What you are asked to do - Look through the records below for the line with "12. Weighing. The". Return that line and each one after it up to and including the line with "Core 0: ACT", exactly.

Input for this task -
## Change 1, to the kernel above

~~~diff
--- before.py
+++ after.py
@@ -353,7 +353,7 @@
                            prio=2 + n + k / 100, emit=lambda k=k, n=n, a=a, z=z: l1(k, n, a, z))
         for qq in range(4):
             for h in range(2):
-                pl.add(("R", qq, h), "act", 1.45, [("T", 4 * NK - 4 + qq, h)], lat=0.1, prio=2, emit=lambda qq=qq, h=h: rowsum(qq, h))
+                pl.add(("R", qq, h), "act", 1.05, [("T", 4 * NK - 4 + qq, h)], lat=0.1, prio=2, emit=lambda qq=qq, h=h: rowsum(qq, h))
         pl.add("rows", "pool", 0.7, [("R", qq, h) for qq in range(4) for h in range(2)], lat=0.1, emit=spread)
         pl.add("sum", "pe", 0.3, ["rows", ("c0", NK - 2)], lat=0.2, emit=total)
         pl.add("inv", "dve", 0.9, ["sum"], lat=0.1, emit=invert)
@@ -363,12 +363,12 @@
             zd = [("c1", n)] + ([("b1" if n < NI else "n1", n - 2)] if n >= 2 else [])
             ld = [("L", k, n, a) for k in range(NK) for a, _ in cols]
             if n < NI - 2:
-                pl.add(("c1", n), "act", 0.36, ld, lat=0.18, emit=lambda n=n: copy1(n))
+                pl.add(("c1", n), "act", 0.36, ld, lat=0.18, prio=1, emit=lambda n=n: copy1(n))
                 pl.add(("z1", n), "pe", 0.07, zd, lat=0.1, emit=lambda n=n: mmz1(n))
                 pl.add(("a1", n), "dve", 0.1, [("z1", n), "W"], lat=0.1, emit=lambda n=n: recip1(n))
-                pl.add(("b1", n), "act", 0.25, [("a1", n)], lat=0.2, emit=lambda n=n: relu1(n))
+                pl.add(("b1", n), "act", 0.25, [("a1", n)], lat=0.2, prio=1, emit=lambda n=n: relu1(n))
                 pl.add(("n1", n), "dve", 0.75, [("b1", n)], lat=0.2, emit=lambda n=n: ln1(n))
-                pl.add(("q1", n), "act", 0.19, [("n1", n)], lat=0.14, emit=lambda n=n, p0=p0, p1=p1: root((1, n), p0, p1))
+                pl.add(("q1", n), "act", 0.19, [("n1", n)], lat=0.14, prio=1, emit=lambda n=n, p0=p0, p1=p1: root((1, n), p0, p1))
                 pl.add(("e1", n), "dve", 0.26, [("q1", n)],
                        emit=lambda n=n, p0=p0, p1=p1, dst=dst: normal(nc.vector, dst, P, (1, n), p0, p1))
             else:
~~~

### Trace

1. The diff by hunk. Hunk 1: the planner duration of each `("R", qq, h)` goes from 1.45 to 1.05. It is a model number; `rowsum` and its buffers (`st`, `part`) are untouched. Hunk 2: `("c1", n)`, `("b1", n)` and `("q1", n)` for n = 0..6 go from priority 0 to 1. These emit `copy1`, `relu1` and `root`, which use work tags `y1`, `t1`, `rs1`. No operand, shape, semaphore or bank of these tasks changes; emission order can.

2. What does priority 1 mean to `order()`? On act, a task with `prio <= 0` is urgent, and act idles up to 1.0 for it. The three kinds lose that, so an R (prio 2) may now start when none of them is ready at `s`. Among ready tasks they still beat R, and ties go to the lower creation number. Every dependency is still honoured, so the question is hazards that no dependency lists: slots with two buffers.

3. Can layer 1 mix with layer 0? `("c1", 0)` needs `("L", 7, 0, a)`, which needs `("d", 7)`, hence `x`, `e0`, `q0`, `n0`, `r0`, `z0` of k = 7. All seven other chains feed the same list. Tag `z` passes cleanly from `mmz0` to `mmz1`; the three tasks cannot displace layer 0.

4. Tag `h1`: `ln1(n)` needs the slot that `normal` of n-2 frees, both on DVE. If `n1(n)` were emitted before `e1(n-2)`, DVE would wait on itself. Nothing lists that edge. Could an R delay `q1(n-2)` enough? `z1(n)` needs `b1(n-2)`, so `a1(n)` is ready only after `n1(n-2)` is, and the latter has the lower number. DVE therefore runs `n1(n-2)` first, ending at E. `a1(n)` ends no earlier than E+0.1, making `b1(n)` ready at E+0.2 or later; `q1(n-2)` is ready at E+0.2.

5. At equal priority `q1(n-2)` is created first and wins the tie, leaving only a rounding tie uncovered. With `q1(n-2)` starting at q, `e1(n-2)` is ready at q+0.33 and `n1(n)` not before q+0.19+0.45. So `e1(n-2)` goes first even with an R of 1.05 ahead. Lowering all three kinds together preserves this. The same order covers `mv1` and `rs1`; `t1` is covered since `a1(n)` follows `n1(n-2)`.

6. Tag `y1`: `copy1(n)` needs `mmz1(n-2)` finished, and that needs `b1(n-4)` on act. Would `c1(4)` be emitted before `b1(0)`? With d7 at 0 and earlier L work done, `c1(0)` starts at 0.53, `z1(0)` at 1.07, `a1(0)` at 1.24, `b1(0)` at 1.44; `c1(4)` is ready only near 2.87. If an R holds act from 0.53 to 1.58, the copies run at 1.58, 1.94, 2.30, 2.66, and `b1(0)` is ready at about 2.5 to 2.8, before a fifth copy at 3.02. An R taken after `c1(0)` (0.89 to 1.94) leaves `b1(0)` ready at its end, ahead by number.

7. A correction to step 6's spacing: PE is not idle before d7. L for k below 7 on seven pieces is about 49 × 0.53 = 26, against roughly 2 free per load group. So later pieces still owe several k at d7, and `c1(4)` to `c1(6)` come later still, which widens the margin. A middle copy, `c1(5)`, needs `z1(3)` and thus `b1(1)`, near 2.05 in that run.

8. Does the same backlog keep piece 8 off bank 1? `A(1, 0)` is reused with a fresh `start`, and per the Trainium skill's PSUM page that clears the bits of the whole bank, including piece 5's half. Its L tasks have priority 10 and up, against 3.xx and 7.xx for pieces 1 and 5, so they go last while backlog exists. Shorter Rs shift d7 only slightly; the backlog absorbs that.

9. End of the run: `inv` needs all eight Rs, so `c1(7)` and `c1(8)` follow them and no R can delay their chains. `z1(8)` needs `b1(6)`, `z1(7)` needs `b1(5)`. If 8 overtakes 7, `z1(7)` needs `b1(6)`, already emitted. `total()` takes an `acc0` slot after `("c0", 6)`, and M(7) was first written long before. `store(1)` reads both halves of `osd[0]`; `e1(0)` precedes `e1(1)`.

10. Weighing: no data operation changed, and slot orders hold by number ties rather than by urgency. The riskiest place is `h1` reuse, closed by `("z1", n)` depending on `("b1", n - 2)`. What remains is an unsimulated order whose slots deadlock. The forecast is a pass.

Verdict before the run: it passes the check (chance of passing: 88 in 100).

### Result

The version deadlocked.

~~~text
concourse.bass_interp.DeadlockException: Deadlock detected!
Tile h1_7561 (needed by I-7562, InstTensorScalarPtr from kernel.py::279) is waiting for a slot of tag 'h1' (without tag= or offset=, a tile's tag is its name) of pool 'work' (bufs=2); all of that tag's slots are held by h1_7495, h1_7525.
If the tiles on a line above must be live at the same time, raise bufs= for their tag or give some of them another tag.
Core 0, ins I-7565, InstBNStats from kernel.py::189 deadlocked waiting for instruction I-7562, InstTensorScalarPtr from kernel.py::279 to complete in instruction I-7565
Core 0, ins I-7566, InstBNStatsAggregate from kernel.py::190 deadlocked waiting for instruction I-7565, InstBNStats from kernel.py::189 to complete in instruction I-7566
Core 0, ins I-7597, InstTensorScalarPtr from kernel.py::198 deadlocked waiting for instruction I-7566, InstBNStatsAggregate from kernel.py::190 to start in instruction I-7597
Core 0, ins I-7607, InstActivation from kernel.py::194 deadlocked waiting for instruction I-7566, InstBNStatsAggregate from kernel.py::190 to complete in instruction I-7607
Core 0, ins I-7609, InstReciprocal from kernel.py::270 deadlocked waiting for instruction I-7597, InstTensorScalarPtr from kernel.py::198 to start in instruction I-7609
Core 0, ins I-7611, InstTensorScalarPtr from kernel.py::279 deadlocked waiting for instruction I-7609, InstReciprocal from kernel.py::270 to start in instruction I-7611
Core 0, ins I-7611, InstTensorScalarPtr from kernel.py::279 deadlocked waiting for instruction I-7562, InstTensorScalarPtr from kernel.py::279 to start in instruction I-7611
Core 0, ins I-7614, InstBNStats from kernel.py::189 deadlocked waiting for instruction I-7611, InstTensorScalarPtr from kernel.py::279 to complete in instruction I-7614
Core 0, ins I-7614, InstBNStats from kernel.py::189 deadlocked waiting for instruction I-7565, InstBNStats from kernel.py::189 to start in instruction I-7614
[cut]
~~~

* * *

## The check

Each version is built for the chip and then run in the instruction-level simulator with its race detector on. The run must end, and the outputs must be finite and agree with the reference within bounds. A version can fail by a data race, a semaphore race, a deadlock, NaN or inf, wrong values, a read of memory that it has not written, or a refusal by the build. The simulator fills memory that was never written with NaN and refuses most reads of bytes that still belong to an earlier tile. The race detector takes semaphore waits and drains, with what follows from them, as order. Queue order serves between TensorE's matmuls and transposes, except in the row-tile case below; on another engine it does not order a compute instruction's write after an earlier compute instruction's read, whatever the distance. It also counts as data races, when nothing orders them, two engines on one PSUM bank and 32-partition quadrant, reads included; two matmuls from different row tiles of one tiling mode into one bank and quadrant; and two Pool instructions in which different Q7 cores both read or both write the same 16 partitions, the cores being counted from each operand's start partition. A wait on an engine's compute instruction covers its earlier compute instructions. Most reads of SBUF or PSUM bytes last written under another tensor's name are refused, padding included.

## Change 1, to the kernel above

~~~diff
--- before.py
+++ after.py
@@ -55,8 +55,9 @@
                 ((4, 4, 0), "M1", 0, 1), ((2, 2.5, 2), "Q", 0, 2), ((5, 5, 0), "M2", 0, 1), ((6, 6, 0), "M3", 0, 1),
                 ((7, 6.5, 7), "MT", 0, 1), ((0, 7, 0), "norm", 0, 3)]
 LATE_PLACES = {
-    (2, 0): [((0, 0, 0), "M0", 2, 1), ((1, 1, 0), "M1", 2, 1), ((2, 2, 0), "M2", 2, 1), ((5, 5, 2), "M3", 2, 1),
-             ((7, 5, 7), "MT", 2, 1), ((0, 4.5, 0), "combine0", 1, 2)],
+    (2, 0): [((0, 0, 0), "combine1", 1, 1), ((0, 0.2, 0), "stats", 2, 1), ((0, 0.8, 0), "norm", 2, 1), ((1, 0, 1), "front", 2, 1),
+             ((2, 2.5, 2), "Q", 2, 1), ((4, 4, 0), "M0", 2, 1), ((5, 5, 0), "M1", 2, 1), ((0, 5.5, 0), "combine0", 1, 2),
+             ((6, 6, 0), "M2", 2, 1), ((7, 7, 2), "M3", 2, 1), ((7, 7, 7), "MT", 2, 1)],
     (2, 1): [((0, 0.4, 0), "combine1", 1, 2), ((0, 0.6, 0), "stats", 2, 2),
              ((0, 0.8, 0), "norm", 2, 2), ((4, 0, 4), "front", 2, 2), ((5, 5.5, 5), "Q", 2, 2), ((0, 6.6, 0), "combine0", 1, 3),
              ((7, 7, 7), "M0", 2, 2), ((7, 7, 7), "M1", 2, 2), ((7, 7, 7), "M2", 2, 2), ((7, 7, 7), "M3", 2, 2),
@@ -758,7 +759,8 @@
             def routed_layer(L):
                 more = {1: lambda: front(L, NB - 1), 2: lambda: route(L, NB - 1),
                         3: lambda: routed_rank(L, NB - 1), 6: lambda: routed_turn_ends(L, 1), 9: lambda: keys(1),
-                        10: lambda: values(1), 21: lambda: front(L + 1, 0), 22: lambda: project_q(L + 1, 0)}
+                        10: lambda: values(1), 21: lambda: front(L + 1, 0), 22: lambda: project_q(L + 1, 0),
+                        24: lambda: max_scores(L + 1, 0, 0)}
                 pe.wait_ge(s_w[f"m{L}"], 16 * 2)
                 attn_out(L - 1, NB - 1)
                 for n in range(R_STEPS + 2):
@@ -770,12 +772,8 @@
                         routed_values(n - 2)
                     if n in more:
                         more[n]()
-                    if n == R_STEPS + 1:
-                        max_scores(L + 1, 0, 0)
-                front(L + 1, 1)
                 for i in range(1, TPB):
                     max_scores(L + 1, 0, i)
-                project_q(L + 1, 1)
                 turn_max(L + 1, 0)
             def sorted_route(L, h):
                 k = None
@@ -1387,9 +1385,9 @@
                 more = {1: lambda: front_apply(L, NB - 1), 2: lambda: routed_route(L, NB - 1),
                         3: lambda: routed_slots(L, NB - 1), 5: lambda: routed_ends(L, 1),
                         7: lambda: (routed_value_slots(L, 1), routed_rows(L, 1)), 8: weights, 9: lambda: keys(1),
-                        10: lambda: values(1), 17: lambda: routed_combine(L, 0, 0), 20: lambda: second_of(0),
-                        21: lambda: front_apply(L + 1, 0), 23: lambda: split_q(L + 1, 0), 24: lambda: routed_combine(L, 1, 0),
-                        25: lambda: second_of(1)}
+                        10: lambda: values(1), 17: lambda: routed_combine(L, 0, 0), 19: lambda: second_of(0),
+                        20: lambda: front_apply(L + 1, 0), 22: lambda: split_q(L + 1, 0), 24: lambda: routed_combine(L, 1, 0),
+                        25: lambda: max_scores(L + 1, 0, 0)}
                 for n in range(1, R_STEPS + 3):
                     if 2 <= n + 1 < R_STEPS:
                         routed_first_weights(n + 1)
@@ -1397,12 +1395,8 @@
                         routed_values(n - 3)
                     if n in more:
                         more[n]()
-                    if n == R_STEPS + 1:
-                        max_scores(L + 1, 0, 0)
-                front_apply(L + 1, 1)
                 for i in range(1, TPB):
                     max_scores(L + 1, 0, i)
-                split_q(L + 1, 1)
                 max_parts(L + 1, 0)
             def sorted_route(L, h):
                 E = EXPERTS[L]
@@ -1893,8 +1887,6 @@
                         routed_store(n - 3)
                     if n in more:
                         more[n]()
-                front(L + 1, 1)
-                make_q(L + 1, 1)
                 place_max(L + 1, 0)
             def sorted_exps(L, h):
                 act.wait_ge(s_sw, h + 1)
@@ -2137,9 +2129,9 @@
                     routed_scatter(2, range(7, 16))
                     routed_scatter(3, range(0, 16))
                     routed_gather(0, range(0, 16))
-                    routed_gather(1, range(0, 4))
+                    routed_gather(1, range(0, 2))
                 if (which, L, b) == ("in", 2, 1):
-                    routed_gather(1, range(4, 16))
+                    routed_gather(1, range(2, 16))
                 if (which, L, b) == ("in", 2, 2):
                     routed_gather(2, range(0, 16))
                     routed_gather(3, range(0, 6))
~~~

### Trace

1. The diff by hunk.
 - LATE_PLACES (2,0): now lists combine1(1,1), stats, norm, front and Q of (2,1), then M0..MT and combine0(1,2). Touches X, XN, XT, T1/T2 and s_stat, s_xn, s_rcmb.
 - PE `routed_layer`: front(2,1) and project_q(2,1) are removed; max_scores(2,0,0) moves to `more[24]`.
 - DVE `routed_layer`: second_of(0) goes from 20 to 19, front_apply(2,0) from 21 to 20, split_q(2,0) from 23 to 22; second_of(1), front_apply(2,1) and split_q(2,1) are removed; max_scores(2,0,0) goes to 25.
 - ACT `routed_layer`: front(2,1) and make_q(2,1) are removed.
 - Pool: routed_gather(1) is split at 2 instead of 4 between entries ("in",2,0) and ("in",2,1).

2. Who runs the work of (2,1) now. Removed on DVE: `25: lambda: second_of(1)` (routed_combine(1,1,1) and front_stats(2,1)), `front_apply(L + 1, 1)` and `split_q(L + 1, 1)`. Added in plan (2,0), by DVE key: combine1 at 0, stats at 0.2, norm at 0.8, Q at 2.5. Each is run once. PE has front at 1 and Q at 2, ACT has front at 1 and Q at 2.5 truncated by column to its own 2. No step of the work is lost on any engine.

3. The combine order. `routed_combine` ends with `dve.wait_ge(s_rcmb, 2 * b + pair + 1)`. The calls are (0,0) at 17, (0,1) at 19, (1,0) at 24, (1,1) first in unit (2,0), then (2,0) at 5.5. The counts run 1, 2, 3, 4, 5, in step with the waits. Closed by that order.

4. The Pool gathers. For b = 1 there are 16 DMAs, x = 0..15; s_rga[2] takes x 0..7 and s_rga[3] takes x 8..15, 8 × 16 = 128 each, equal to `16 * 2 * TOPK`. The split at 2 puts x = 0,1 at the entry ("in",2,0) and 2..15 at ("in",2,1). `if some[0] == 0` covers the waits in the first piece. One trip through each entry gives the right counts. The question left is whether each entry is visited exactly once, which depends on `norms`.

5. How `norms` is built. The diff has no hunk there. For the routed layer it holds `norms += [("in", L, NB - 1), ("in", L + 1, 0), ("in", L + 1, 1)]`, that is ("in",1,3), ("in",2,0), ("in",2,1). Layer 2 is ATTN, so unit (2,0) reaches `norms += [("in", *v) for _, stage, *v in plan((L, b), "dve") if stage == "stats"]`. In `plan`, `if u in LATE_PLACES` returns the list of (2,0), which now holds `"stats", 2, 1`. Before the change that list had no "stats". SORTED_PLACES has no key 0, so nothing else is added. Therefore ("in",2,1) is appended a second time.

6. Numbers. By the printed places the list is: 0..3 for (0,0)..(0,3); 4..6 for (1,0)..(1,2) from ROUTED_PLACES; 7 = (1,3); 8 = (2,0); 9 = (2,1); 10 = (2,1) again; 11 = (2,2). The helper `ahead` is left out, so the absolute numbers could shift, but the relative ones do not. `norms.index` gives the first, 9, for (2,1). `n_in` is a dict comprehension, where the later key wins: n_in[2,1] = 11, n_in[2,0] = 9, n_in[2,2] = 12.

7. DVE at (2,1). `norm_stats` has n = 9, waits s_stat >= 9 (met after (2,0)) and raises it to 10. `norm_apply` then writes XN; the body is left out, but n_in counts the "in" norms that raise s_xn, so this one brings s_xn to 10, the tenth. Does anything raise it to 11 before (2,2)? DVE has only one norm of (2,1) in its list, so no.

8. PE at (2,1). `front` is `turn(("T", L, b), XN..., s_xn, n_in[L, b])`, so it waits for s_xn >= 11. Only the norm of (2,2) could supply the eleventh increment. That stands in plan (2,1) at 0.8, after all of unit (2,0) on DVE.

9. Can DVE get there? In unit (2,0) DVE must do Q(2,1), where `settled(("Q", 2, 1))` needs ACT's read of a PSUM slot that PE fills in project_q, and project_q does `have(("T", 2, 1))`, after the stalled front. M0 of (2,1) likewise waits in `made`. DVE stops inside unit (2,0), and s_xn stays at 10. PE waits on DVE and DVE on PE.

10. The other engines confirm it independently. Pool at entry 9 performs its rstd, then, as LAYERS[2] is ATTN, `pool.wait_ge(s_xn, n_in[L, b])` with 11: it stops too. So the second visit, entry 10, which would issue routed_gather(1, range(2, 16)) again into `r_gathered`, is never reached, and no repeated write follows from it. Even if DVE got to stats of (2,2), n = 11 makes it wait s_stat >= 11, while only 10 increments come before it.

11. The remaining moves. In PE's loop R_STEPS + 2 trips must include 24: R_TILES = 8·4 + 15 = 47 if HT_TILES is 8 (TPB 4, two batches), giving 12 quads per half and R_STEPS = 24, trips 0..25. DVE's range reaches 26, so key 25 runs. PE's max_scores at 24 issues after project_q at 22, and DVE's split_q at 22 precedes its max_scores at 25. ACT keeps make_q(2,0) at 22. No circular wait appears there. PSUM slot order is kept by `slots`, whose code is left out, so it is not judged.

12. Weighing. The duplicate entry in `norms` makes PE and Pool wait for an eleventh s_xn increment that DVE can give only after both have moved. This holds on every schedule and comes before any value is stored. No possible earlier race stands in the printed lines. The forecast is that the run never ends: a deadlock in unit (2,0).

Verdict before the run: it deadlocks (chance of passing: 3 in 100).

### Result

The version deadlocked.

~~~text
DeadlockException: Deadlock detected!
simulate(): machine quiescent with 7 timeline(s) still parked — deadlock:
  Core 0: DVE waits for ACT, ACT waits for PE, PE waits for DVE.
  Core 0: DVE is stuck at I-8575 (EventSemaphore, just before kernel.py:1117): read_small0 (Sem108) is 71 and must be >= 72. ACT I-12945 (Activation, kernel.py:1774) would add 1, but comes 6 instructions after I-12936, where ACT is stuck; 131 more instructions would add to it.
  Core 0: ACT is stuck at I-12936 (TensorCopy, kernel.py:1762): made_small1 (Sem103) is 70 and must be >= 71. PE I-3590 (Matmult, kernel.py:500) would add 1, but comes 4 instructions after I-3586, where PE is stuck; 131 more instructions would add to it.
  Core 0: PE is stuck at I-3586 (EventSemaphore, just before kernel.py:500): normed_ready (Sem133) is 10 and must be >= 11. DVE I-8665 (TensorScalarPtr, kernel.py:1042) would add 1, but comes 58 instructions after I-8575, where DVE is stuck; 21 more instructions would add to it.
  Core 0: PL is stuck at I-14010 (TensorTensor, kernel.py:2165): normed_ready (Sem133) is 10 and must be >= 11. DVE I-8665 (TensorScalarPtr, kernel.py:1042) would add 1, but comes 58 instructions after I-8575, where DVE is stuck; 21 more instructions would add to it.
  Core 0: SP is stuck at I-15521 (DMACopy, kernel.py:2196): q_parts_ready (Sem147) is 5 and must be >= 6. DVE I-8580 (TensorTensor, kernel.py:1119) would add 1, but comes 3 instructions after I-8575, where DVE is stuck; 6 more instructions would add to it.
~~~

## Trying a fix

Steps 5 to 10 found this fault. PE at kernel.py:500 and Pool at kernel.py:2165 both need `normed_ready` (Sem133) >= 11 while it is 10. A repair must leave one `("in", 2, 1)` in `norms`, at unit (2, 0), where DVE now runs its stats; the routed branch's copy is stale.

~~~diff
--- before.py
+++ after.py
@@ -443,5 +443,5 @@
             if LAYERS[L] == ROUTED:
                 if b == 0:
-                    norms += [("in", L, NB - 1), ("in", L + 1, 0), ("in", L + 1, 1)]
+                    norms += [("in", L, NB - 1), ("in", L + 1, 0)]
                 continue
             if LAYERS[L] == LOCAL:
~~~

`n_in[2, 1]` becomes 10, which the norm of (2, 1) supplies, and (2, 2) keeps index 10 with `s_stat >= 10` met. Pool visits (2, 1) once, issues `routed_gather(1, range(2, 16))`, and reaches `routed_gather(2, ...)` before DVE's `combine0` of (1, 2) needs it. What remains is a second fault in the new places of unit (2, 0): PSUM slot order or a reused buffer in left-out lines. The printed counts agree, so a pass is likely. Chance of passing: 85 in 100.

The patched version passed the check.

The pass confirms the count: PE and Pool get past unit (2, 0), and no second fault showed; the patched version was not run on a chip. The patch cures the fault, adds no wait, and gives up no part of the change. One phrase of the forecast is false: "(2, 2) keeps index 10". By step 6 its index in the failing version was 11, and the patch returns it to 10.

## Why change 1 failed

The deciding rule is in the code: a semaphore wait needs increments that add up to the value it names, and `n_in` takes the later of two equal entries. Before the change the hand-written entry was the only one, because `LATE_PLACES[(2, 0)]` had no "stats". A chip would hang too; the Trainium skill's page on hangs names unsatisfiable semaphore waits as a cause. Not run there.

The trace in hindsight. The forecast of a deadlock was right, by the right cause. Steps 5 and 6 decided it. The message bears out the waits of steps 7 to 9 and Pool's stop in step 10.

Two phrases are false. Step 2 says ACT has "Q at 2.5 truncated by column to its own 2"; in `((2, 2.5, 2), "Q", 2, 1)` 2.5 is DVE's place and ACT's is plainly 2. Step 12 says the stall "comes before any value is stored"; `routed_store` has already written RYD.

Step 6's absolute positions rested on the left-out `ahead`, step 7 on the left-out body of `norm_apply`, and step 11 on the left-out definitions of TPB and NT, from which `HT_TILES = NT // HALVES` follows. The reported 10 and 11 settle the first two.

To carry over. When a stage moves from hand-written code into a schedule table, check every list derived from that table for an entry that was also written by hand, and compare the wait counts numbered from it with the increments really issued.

Response box -
12. Weighing. The duplicate entry in `norms` makes PE and Pool wait for an eleventh s_xn increment that DVE can give only after both have moved. This holds on every schedule and comes before any value is stored. No possible earlier race stands in the printed lines. The forecast is that the run never ends: a deadlock in unit (2,0).

Verdict before the run: it deadlocks (chance of passing: 3 in 100).

### Result

The version deadlocked.

~~~text
DeadlockException: Deadlock detected!
simulate(): machine quiescent with 7 timeline(s) still parked — deadlock:
  Core 0: DVE waits for ACT, ACT waits for PE, PE waits for DVE.
  Core 0: DVE is stuck at I-8575 (EventSemaphore, just before kernel.py:1117): read_small0 (Sem108) is 71 and must be >= 72. ACT I-12945 (Activation, kernel.py:1774) would add 1, but comes 6 instructions after I-12936, where ACT is stuck; 131 more instructions would add to it.
  Core 0: ACT is stuck at I-12936 (TensorCopy, kernel.py:1762): made_small1 (Sem103) is 70 and must be >= 71. PE I-3590 (Matmult, kernel.py:500) would add 1, but comes 4 instructions after I-3586, where PE is stuck; 131 more instructions would add to it.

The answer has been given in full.